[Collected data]
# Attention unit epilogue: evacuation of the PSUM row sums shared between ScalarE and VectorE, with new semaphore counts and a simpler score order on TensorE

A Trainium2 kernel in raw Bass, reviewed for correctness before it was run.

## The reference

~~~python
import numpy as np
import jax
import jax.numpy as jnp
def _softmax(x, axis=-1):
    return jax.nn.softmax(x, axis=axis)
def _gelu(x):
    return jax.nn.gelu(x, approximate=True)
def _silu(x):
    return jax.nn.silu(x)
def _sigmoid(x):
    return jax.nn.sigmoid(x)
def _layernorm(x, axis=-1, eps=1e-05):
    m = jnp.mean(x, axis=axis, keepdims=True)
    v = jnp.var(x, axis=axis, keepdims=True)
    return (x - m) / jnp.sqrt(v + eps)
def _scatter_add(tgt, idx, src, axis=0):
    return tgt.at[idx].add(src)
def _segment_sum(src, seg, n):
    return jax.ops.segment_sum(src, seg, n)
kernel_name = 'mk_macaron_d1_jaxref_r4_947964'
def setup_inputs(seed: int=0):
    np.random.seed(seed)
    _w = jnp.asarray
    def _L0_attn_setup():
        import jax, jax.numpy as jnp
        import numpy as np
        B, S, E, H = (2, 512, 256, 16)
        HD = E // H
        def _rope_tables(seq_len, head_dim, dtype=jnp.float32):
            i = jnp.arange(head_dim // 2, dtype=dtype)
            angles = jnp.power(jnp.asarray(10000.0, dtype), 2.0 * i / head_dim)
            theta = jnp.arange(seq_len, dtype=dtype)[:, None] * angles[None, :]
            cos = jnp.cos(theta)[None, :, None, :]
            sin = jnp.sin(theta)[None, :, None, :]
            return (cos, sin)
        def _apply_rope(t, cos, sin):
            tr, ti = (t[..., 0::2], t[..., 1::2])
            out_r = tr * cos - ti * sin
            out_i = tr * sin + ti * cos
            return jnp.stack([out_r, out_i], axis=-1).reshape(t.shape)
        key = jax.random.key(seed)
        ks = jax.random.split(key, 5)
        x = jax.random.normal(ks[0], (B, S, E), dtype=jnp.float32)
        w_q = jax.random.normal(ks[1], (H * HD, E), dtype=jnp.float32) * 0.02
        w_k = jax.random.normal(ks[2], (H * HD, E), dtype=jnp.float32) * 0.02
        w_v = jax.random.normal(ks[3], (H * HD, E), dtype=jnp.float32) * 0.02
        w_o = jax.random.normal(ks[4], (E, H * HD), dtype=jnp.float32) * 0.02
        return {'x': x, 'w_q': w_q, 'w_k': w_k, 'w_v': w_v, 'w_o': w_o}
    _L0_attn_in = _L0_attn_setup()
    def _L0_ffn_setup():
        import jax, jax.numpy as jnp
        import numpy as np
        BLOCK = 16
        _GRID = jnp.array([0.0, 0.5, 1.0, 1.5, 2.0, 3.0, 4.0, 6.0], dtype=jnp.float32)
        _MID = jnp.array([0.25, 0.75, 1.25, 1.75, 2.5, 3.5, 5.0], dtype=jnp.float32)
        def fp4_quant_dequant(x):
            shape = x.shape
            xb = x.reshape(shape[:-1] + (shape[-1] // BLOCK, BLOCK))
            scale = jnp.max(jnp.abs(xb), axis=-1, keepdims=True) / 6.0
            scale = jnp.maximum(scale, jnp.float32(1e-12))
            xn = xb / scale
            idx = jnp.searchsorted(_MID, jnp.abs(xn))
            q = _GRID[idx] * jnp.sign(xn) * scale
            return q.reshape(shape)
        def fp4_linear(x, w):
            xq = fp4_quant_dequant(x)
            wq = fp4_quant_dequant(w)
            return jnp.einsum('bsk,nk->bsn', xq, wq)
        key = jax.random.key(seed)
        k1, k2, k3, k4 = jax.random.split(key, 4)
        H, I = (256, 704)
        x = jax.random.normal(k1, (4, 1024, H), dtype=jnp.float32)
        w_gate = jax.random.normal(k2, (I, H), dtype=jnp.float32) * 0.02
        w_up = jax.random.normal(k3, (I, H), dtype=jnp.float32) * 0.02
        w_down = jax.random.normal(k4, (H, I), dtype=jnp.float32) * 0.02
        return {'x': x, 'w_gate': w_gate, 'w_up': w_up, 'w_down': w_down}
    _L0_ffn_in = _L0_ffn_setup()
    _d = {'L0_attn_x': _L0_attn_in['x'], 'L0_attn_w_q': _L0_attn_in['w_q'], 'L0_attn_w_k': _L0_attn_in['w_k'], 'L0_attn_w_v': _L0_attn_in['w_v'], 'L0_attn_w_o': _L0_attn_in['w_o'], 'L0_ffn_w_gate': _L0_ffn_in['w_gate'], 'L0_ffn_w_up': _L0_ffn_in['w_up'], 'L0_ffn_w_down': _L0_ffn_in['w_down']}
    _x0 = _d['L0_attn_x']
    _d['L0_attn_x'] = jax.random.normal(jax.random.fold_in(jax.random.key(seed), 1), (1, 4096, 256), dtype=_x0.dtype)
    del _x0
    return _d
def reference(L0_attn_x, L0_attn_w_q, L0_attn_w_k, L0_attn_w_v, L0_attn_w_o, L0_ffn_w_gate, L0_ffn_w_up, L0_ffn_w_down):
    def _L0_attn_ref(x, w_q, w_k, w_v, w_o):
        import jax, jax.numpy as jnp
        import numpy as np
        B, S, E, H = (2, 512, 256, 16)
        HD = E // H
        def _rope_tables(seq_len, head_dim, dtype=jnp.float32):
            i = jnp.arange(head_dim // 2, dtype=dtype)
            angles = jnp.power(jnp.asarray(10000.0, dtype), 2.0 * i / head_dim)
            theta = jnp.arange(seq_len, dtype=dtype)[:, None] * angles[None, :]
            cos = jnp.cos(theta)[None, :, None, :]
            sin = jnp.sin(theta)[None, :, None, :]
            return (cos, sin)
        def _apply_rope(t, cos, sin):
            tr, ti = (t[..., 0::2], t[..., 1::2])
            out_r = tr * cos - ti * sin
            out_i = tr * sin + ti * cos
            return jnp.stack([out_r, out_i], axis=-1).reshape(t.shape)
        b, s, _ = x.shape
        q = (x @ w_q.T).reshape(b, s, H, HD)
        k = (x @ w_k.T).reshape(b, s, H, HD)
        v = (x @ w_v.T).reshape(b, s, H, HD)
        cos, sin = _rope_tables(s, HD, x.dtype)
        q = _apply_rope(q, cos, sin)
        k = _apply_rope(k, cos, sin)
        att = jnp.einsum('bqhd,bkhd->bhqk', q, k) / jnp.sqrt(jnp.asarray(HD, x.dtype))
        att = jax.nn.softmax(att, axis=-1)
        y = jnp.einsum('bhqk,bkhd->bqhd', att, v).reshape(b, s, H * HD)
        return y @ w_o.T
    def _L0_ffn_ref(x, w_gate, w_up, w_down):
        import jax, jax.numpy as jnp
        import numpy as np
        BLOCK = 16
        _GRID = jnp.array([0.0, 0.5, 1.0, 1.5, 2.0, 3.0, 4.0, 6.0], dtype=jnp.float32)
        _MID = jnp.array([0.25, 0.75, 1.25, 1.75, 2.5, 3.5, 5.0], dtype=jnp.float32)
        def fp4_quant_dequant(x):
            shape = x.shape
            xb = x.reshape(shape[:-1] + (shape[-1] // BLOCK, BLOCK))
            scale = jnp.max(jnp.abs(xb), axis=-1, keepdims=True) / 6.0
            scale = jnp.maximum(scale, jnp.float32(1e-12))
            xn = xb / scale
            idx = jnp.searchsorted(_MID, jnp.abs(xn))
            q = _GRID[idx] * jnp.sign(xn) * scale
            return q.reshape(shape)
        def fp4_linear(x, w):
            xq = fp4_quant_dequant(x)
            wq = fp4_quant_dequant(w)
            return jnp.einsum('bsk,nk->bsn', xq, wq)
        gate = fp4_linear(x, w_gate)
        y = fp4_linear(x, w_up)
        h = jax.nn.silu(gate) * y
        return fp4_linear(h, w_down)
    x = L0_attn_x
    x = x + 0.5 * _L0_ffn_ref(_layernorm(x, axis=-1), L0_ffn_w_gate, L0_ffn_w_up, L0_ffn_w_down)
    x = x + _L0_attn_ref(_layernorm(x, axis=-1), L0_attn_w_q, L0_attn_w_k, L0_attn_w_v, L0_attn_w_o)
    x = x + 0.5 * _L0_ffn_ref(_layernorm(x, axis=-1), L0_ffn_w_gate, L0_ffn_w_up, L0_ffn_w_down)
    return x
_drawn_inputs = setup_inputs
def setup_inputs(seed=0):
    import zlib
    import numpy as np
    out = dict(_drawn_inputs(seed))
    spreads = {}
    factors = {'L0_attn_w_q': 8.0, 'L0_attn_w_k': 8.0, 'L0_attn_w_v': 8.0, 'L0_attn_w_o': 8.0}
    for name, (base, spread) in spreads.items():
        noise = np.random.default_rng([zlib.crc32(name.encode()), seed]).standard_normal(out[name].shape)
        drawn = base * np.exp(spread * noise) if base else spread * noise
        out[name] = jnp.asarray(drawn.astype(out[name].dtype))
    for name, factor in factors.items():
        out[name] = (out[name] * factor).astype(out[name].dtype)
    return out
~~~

**TASK OBJECTIVE**:
Lines holding the word "bhqk" should be copied from the entries above.

**RESPONSE AREA**:
        att = jnp.einsum('bqhd,bkhd->bhqk', q, k) / jnp.sqrt(jnp.asarray(HD, x.dtype))
        y = jnp.einsum('bhqk,bkhd->bqhd', att, v).reshape(b, s, H * HD)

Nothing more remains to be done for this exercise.